The number is staggering. 215 million. That’s how many dollars the Dodgers will be paying Clayton Kershaw, baseball’s best pitcher, for the next 7 years, provided of course that Kershaw does not exercise his out clause after five years. For those of you counting at home, it works out to just under 31 million a year, or roughly 10 million a year more than the Houston Astros’ entire player payroll in 2013.
And you know what, the Dodgers got a bargain. Let’s make some assumptions here, never a great idea, but for the purposes of argument, you have to take some liberties. Assumption one, Kershaw does not suffer an injury that requires Tommy John surgery, or something similar that costs him an entire year. Assumption two, Kershaw does not suffer a sudden and precipitous decline in performance along the lines of, say, Dontrelle Willis. That’s it. Just those two. I’m fine making them because you can bet the Dodgers’ front office made them when they offered the contract.
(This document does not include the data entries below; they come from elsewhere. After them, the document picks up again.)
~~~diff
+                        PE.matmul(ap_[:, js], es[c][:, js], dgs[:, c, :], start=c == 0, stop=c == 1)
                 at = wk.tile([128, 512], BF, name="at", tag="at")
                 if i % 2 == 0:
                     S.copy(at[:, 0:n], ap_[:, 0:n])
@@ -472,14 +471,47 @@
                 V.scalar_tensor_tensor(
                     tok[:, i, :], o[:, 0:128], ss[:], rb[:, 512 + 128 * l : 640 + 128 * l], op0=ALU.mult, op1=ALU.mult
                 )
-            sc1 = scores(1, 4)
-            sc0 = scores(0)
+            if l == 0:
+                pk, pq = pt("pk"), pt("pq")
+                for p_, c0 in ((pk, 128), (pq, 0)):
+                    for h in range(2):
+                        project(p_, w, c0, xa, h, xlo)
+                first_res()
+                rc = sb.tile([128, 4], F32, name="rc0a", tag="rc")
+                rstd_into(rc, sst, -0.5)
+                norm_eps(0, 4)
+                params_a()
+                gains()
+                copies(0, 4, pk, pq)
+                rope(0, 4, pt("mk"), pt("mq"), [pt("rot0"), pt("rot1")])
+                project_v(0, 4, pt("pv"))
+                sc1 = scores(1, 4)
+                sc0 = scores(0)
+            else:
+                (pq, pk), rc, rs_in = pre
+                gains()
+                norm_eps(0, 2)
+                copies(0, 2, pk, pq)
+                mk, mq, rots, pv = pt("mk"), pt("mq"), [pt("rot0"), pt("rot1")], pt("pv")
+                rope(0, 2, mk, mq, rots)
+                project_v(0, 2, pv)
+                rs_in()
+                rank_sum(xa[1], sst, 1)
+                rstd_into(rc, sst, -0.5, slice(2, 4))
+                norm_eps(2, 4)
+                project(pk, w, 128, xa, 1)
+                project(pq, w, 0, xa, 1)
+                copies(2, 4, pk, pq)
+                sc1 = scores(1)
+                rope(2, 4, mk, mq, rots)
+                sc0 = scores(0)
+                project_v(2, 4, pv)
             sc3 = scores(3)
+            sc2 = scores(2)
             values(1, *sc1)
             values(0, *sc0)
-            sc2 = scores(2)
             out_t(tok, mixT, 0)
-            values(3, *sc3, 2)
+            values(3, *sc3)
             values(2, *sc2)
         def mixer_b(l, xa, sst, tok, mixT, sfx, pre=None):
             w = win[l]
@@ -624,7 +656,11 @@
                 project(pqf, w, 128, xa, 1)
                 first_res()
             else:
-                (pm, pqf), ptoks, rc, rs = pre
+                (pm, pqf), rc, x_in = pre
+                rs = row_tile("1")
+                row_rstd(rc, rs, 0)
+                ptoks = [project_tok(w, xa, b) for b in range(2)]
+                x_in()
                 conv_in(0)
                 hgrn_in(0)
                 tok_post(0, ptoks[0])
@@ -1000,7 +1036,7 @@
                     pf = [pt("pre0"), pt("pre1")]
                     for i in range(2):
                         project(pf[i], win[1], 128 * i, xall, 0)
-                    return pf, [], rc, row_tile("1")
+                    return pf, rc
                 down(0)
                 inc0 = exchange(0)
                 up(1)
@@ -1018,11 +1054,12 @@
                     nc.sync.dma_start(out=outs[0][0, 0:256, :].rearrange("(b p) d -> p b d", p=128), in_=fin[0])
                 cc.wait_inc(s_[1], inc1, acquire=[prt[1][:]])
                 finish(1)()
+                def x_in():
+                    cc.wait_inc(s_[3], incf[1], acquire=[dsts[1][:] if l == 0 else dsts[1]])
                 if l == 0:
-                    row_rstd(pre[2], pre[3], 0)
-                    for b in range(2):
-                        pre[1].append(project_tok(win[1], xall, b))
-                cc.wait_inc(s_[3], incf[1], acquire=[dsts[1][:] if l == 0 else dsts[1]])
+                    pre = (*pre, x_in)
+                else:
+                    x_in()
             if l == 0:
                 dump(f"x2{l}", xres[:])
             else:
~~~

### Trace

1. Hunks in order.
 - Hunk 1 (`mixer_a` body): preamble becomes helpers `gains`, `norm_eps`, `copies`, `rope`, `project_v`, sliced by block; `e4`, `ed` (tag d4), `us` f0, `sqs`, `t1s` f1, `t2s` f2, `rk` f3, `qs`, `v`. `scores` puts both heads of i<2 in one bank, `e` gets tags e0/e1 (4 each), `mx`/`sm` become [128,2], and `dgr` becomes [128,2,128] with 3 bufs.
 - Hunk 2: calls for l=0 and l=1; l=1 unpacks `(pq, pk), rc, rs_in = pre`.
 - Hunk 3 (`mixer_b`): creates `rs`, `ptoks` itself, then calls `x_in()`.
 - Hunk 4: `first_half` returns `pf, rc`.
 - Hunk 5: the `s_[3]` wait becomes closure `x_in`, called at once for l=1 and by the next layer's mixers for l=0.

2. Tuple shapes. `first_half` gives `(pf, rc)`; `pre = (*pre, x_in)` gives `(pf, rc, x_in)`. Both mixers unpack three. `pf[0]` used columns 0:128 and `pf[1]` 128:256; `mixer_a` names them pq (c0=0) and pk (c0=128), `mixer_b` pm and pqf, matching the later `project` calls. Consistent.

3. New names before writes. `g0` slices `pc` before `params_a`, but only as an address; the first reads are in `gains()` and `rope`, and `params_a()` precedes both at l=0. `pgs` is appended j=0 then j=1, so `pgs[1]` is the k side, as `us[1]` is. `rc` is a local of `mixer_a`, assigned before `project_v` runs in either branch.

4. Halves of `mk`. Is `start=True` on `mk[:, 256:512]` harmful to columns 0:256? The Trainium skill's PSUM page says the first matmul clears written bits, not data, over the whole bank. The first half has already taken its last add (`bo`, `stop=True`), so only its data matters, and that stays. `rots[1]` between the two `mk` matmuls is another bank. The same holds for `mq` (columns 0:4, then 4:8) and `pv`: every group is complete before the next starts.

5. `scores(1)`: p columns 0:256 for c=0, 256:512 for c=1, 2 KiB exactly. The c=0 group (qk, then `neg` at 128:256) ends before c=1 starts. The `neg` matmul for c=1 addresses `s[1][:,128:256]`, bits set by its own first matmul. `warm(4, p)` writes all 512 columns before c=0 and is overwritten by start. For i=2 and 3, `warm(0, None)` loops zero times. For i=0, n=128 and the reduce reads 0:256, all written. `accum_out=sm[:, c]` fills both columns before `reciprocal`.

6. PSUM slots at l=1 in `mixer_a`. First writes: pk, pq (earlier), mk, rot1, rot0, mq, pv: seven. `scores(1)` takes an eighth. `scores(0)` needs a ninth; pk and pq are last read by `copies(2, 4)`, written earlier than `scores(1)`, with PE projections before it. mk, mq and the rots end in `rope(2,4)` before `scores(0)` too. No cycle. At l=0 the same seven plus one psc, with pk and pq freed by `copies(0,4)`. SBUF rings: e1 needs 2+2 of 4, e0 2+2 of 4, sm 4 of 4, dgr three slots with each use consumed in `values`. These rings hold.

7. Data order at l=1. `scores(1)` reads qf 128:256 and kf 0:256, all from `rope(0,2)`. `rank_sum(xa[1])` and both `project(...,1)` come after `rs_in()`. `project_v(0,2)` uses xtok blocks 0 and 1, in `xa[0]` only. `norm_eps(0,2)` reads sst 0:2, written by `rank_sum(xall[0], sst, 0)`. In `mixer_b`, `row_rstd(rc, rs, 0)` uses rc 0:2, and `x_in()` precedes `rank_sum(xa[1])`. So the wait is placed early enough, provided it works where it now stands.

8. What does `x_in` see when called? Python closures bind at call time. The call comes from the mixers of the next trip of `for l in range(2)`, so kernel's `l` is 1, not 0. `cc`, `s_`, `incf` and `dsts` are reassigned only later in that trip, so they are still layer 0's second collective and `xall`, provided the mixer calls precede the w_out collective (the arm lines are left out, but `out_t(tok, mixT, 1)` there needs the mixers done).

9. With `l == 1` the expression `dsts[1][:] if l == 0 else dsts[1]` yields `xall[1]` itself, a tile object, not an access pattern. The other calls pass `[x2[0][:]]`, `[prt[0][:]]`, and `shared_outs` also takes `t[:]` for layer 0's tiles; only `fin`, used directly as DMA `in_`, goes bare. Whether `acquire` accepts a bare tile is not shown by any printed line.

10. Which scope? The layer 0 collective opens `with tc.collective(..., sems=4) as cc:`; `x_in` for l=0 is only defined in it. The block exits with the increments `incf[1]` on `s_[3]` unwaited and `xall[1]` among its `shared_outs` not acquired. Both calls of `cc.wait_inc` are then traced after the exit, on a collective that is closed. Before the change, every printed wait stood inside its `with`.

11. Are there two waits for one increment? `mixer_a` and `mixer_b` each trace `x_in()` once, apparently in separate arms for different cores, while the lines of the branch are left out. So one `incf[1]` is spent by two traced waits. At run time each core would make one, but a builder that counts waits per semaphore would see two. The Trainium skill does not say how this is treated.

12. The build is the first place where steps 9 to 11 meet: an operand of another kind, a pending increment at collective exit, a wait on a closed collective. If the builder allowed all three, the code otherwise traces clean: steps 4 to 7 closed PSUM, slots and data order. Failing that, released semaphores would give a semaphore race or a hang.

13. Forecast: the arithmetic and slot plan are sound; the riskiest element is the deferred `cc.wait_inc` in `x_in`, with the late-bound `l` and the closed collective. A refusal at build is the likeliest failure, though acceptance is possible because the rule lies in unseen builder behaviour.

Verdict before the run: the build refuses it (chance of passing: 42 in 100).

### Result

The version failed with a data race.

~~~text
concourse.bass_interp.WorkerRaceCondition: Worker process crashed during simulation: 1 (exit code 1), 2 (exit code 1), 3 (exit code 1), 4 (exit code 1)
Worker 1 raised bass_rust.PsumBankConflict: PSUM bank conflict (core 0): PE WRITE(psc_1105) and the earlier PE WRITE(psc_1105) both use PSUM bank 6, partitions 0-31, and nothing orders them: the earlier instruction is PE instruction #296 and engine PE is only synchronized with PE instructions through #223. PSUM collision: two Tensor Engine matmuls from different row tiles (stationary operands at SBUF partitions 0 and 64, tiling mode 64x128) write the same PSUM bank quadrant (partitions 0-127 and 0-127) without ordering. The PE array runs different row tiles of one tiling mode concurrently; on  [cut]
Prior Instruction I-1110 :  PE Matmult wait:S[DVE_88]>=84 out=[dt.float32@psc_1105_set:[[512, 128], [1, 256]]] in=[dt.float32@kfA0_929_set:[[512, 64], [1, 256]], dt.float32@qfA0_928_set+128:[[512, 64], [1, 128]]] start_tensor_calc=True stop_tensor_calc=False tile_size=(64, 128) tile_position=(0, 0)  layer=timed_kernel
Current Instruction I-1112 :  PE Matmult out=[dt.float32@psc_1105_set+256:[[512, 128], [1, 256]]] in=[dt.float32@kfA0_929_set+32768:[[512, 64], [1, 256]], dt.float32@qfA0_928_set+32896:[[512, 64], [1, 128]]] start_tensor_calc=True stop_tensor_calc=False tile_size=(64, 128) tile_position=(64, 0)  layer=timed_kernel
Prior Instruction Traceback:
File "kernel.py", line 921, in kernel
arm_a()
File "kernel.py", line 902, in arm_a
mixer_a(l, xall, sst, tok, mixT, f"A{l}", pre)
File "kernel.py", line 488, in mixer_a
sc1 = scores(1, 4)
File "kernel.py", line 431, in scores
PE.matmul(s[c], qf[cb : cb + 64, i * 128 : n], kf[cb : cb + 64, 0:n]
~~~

So, why did the Dodgers essentially get a steal here? Let’s take a look at what baseball’s other top paid pitchers are making. Cliff Lee? 25 million per. CC Sabathia? 23 million. Hell, Tim Freaking Lincecum makes more than 22 million per, and he’s been hardly average (save for his brilliant no hitter) the last two seasons. Other top paid guys include Justin Verlander, Cole Hamels, Matt Cain and teammate Zack Greinke. Now, you can argue that most of these guys are true number ones, and despite baseball salaries being on the bloated side, are paid proportionately what they should be. There’s also one other important thing they have in common. They’re all at least 29 years old. Lee is 35. Sabathia 33. Seven years from now, in the final year of his contract, Kershaw will be 32. Again, assuming no horrid injuries and that Don Mattingly doesn’t leave him in for 16 innings in a meaningless September game, there’s no reason to think Kershaw won’t be still able to perform at peak level at age 32.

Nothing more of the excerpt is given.